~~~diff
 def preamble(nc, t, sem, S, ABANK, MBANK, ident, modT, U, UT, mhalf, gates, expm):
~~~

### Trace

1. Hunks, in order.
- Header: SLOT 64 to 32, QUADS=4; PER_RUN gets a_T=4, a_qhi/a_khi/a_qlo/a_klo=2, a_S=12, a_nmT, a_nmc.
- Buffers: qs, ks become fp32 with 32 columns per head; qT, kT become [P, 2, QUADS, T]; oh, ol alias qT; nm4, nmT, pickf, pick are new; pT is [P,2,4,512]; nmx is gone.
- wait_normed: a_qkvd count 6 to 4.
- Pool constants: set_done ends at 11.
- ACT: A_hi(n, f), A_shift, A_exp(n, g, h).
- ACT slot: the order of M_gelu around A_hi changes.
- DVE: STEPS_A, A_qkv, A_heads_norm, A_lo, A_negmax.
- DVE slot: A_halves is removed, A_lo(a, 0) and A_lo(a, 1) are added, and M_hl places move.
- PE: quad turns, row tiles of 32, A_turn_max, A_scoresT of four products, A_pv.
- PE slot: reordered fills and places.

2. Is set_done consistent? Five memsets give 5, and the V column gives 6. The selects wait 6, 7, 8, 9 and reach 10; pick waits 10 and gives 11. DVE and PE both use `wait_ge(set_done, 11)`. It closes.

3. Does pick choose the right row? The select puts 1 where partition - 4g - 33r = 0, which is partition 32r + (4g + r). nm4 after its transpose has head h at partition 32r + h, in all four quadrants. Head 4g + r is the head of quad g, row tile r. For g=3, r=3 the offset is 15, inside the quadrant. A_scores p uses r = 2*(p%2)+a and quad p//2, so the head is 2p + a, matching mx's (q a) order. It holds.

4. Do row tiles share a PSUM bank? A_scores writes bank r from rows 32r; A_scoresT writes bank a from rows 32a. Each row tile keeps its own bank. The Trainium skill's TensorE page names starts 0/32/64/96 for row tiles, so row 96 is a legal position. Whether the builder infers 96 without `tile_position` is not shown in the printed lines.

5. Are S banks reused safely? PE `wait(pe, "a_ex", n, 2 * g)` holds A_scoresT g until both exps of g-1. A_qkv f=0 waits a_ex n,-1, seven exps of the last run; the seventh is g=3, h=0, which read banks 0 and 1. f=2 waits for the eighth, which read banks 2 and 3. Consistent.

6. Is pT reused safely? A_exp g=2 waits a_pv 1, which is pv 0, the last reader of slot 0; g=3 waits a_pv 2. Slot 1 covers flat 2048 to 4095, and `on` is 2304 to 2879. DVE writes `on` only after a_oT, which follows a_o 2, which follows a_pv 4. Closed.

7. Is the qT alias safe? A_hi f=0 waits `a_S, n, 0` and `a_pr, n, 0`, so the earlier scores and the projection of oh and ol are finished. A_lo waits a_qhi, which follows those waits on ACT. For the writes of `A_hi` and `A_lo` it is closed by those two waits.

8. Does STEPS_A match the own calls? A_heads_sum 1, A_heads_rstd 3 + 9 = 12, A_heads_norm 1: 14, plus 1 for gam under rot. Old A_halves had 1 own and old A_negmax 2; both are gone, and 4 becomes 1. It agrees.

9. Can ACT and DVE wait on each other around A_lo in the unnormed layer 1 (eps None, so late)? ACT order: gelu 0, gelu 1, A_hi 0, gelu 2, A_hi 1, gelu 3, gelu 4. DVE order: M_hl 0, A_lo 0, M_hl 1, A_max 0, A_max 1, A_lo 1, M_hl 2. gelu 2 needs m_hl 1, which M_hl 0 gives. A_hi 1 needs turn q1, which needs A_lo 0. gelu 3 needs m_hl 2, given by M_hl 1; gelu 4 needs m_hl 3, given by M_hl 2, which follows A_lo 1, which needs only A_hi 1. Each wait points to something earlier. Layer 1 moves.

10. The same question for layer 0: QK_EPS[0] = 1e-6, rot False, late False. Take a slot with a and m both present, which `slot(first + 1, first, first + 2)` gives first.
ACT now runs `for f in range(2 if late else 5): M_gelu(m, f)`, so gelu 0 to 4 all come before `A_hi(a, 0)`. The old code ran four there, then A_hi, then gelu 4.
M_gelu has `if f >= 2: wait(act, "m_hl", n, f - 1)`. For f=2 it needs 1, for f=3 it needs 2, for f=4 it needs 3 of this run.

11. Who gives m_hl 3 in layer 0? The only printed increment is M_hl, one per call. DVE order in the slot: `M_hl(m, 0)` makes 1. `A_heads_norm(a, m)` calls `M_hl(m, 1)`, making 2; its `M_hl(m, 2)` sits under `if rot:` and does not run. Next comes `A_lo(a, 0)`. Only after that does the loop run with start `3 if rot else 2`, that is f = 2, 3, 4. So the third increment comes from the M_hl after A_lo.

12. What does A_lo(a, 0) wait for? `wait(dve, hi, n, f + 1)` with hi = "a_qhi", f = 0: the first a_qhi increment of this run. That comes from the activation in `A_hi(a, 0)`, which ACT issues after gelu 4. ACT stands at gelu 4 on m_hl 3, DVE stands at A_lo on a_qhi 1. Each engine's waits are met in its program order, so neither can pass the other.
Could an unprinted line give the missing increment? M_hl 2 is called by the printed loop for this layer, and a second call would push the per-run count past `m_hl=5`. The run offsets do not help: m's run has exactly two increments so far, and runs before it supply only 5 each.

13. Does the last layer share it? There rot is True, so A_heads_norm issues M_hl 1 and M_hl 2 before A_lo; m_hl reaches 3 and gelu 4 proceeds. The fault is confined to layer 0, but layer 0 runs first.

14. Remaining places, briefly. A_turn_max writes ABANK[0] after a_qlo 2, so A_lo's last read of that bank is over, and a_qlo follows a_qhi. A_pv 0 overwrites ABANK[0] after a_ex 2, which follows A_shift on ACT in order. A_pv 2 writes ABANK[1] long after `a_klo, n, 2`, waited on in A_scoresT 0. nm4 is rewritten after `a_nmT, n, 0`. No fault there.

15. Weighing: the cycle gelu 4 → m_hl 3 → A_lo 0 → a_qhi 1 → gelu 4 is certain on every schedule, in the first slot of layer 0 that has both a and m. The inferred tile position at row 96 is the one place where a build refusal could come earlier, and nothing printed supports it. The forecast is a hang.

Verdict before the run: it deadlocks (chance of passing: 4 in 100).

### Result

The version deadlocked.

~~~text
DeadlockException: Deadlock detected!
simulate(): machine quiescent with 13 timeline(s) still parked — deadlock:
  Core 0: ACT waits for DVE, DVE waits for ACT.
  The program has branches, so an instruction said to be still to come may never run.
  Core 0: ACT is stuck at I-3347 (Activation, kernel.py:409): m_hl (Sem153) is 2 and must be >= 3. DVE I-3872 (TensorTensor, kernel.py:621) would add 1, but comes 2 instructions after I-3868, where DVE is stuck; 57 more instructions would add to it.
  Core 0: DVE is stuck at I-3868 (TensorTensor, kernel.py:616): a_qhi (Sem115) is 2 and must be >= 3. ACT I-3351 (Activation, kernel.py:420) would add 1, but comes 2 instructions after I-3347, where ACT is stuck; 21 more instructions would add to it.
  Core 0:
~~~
+---+
What is required:
Please transcribe the listing in its entirety, exactly.

Written response:
~~~diff
 def preamble(nc, t, sem, S, ABANK, MBANK, ident, modT, U, UT, mhalf, gates, expm):
~~~

### Trace

1. Hunks, in order.
- Header: SLOT 64 to 32, QUADS=4; PER_RUN gets a_T=4, a_qhi/a_khi/a_qlo/a_klo=2, a_S=12, a_nmT, a_nmc.
- Buffers: qs, ks become fp32 with 32 columns per head; qT, kT become [P, 2, QUADS, T]; oh, ol alias qT; nm4, nmT, pickf, pick are new; pT is [P,2,4,512]; nmx is gone.
- wait_normed: a_qkvd count 6 to 4.
- Pool constants: set_done ends at 11.
- ACT: A_hi(n, f), A_shift, A_exp(n, g, h).
- ACT slot: the order of M_gelu around A_hi changes.
- DVE: STEPS_A, A_qkv, A_heads_norm, A_lo, A_negmax.
- DVE slot: A_halves is removed, A_lo(a, 0) and A_lo(a, 1) are added, and M_hl places move.
- PE: quad turns, row tiles of 32, A_turn_max, A_scoresT of four products, A_pv.
- PE slot: reordered fills and places.

2. Is set_done consistent? Five memsets give 5, and the V column gives 6. The selects wait 6, 7, 8, 9 and reach 10; pick waits 10 and gives 11. DVE and PE both use `wait_ge(set_done, 11)`. It closes.

3. Does pick choose the right row? The select puts 1 where partition - 4g - 33r = 0, which is partition 32r + (4g + r). nm4 after its transpose has head h at partition 32r + h, in all four quadrants. Head 4g + r is the head of quad g, row tile r. For g=3, r=3 the offset is 15, inside the quadrant. A_scores p uses r = 2*(p%2)+a and quad p//2, so the head is 2p + a, matching mx's (q a) order. It holds.

4. Do row tiles share a PSUM bank? A_scores writes bank r from rows 32r; A_scoresT writes bank a from rows 32a. Each row tile keeps its own bank. The Trainium skill's TensorE page names starts 0/32/64/96 for row tiles, so row 96 is a legal position. Whether the builder infers 96 without `tile_position` is not shown in the printed lines.

5. Are S banks reused safely? PE `wait(pe, "a_ex", n, 2 * g)` holds A_scoresT g until both exps of g-1. A_qkv f=0 waits a_ex n,-1, seven exps of the last run; the seventh is g=3, h=0, which read banks 0 and 1. f=2 waits for the eighth, which read banks 2 and 3. Consistent.

6. Is pT reused safely? A_exp g=2 waits a_pv 1, which is pv 0, the last reader of slot 0; g=3 waits a_pv 2. Slot 1 covers flat 2048 to 4095, and `on` is 2304 to 2879. DVE writes `on` only after a_oT, which follows a_o 2, which follows a_pv 4. Closed.

7. Is the qT alias safe? A_hi f=0 waits `a_S, n, 0` and `a_pr, n, 0`, so the earlier scores and the projection of oh and ol are finished. A_lo waits a_qhi, which follows those waits on ACT. For the writes of `A_hi` and `A_lo` it is closed by those two waits.

8. Does STEPS_A match the own calls? A_heads_sum 1, A_heads_rstd 3 + 9 = 12, A_heads_norm 1: 14, plus 1 for gam under rot. Old A_halves had 1 own and old A_negmax 2; both are gone, and 4 becomes 1. It agrees.

9. Can ACT and DVE wait on each other around A_lo in the unnormed layer 1 (eps None, so late)? ACT order: gelu 0, gelu 1, A_hi 0, gelu 2, A_hi 1, gelu 3, gelu 4. DVE order: M_hl 0, A_lo 0, M_hl 1, A_max 0, A_max 1, A_lo 1, M_hl 2. gelu 2 needs m_hl 1, which M_hl 0 gives. A_hi 1 needs turn q1, which needs A_lo 0. gelu 3 needs m_hl 2, given by M_hl 1; gelu 4 needs m_hl 3, given by M_hl 2, which follows A_lo 1, which needs only A_hi 1. Each wait points to something earlier. Layer 1 moves.

10. The same question for layer 0: QK_EPS[0] = 1e-6, rot False, late False. Take a slot with a and m both present, which `slot(first + 1, first, first + 2)` gives first.
ACT now runs `for f in range(2 if late else 5): M_gelu(m, f)`, so gelu 0 to 4 all come before `A_hi(a, 0)`. The old code ran four there, then A_hi, then gelu 4.
M_gelu has `if f >= 2: wait(act, "m_hl", n, f - 1)`. For f=2 it needs 1, for f=3 it needs 2, for f=4 it needs 3 of this run.

11. Who gives m_hl 3 in layer 0? The only printed increment is M_hl, one per call. DVE order in the slot: `M_hl(m, 0)` makes 1. `A_heads_norm(a, m)` calls `M_hl(m, 1)`, making 2; its `M_hl(m, 2)` sits under `if rot:` and does not run. Next comes `A_lo(a, 0)`. Only after that does the loop run with start `3 if rot else 2`, that is f = 2, 3, 4. So the third increment comes from the M_hl after A_lo.

12. What does A_lo(a, 0) wait for? `wait(dve, hi, n, f + 1)` with hi = "a_qhi", f = 0: the first a_qhi increment of this run. That comes from the activation in `A_hi(a, 0)`, which ACT issues after gelu 4. ACT stands at gelu 4 on m_hl 3, DVE stands at A_lo on a_qhi 1. Each engine's waits are met in its program order, so neither can pass the other.
Could an unprinted line give the missing increment? M_hl 2 is called by the printed loop for this layer, and a second call would push the per-run count past `m_hl=5`. The run offsets do not help: m's run has exactly two increments so far, and runs before it supply only 5 each.

13. Does the last layer share it? There rot is True, so A_heads_norm issues M_hl 1 and M_hl 2 before A_lo; m_hl reaches 3 and gelu 4 proceeds. The fault is confined to layer 0, but layer 0 runs first.

14. Remaining places, briefly. A_turn_max writes ABANK[0] after a_qlo 2, so A_lo's last read of that bank is over, and a_qlo follows a_qhi. A_pv 0 overwrites ABANK[0] after a_ex 2, which follows A_shift on ACT in order. A_pv 2 writes ABANK[1] long after `a_klo, n, 2`, waited on in A_scoresT 0. nm4 is rewritten after `a_nmT, n, 0`. No fault there.

15. Weighing: the cycle gelu 4 → m_hl 3 → A_lo 0 → a_qhi 1 → gelu 4 is certain on every schedule, in the first slot of layer 0 that has both a and m. The inferred tile position at row 96 is the one place where a build refusal could come earlier, and nothing printed supports it. The forecast is a hang.

Verdict before the run: it deadlocks (chance of passing: 4 in 100).

### Result

The version deadlocked.

~~~text
DeadlockException: Deadlock detected!
simulate(): machine quiescent with 13 timeline(s) still parked — deadlock:
  Core 0: ACT waits for DVE, DVE waits for ACT.
  The program has branches, so an instruction said to be still to come may never run.
  Core 0: ACT is stuck at I-3347 (Activation, kernel.py:409): m_hl (Sem153) is 2 and must be >= 3. DVE I-3872 (TensorTensor, kernel.py:621) would add 1, but comes 2 instructions after I-3868, where DVE is stuck; 57 more instructions would add to it.
  Core 0: DVE is stuck at I-3868 (TensorTensor, kernel.py:616): a_qhi (Sem115) is 2 and must be >= 3. ACT I-3351 (Activation, kernel.py:420) would add 1, but comes 2 instructions after I-3347, where ACT is stuck; 21 more instructions would add to it.
  Core 0:
~~~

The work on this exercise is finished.